Later that day, he got a different text. 

Antonio couldn’t tell his family. He didn’t want to jinx it.

He didn’t tell them when he got the text asking for his transcripts. He didn’t tell them when he got invited to a graduate assistant coach’s office to sign NCAA and Mid-American Conference compliance forms. 

Instead, he waited until the first day he walked into the locker room. It had to be official.

Once it was, he wanted to surprise his loved ones. 

He called his dad first.

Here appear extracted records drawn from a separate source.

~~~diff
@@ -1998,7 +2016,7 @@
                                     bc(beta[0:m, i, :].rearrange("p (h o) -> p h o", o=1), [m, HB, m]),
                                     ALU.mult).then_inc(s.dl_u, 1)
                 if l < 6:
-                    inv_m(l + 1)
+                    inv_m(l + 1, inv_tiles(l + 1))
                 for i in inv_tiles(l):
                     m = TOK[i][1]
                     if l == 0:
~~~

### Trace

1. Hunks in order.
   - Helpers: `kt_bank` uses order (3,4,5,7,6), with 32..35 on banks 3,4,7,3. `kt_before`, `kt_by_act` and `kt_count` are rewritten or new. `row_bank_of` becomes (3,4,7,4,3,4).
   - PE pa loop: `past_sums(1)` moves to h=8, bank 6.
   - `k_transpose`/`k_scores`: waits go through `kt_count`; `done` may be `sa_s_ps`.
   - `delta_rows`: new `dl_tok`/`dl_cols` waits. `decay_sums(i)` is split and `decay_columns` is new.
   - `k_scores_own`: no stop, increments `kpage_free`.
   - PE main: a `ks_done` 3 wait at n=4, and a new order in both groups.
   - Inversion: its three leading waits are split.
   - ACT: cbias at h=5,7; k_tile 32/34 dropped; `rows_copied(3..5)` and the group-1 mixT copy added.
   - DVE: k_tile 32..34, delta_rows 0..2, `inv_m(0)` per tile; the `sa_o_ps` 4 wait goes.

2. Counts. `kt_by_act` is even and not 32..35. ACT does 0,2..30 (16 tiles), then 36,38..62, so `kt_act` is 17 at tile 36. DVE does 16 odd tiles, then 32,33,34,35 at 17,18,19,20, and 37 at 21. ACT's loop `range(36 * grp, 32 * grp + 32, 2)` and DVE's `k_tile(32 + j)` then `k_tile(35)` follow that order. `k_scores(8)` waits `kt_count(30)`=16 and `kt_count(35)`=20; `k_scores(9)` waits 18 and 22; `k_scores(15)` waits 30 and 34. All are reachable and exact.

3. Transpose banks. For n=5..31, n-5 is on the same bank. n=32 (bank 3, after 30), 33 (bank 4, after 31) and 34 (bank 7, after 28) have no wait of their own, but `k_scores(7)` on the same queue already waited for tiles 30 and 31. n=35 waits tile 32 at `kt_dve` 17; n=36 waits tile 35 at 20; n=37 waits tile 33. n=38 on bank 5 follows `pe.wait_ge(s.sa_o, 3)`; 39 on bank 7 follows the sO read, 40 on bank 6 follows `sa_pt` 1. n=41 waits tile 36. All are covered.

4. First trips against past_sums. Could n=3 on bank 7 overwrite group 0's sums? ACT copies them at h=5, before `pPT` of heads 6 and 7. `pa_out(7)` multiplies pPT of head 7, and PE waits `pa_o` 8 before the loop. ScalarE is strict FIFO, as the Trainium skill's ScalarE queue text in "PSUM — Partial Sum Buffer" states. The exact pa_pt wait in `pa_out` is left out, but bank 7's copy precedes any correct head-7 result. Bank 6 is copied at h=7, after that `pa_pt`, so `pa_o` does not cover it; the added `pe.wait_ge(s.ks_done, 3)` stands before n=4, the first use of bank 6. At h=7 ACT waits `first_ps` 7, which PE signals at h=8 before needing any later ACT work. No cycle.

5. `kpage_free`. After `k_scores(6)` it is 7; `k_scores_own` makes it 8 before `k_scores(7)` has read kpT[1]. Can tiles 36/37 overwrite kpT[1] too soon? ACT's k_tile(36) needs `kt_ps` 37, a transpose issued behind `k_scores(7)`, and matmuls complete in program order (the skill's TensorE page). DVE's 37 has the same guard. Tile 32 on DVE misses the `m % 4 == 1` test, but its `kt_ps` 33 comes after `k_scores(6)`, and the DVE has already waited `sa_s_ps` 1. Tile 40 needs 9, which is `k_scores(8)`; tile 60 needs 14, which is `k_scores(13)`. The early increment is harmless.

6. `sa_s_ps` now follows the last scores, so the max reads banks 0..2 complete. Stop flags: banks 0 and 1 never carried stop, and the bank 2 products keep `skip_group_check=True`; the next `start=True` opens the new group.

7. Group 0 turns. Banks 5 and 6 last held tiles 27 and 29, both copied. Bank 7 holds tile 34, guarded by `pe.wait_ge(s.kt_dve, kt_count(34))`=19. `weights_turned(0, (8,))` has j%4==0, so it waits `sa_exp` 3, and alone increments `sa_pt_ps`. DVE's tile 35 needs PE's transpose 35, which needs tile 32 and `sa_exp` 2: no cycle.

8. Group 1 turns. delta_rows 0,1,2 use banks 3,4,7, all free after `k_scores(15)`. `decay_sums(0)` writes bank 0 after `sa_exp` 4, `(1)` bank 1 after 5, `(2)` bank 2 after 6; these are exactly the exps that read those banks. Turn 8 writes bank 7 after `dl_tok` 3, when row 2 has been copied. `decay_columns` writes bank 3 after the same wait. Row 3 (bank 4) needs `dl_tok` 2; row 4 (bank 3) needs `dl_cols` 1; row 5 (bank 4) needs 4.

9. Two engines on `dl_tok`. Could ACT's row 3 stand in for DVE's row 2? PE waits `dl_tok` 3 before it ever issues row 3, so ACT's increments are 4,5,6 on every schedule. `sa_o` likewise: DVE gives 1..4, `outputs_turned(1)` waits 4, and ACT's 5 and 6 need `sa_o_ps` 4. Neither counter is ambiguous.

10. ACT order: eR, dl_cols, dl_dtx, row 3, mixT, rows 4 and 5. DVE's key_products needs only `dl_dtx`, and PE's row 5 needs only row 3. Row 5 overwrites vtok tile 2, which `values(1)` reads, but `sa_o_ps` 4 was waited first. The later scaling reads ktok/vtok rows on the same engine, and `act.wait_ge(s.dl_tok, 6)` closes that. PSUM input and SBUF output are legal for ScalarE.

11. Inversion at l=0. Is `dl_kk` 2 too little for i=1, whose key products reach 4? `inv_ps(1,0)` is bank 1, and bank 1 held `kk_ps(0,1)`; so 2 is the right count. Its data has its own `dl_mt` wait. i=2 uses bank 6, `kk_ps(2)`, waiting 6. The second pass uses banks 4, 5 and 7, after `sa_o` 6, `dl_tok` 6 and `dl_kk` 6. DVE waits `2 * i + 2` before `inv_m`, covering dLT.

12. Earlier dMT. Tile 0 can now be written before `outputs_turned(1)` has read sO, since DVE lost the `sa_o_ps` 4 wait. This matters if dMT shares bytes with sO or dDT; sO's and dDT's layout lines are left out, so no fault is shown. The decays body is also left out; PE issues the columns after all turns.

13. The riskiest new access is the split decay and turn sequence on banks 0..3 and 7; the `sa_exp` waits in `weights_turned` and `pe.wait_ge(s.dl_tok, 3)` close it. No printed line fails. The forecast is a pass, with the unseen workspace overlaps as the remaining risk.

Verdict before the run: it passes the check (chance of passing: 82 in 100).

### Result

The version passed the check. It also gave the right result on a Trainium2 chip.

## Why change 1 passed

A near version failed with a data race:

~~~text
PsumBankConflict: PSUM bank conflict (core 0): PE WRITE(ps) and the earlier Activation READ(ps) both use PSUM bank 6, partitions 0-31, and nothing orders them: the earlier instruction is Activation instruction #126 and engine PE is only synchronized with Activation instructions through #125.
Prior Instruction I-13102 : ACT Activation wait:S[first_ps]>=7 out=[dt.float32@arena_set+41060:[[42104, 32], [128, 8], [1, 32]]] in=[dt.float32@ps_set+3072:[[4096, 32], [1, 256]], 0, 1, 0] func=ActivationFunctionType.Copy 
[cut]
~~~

They forged a special relationship through basketball, so it was only right Antonio officially announced it to his dad first. 

“I was shocked, proud and happy,” Tony said. “Ecstatic that I had something to do during the winter.”

Lipps was the only one who had known about the tryout in the weeks leading up to it. She found out at the library. He told her in person.

“I’ve never seen him so happy in his entire life,” Lipps said. 

He let it slip to his mom that he was trying out the day before. The waiting was torture for her. When she found out he made it, she cried. 

“I was sobbing," Holly said. "Sobbing."

Antonio still works just as hard as he did when he was cut. Except now, he has the Division I facilities. He gets one-on-one time with coaches. 

It’s paying off, too. When Antonio was shooting around in a compression shirt recently, Phillips noticed the weight room work paying off. 

“You came in here with a D III body,” Phillips said. “Now you’ve got a D I body.” 

He’s got a Division I jersey as well, to go along with a Division I jump shot and a Division I backpack. 

“It feels great (to wear it around),” Antonio said. “Especially now that it’s Adidas.”

The dream is complete. 

“I worked for it for years,” he said. “I love basketball and it definitely meant a lot to me and it meant a lot to my family.”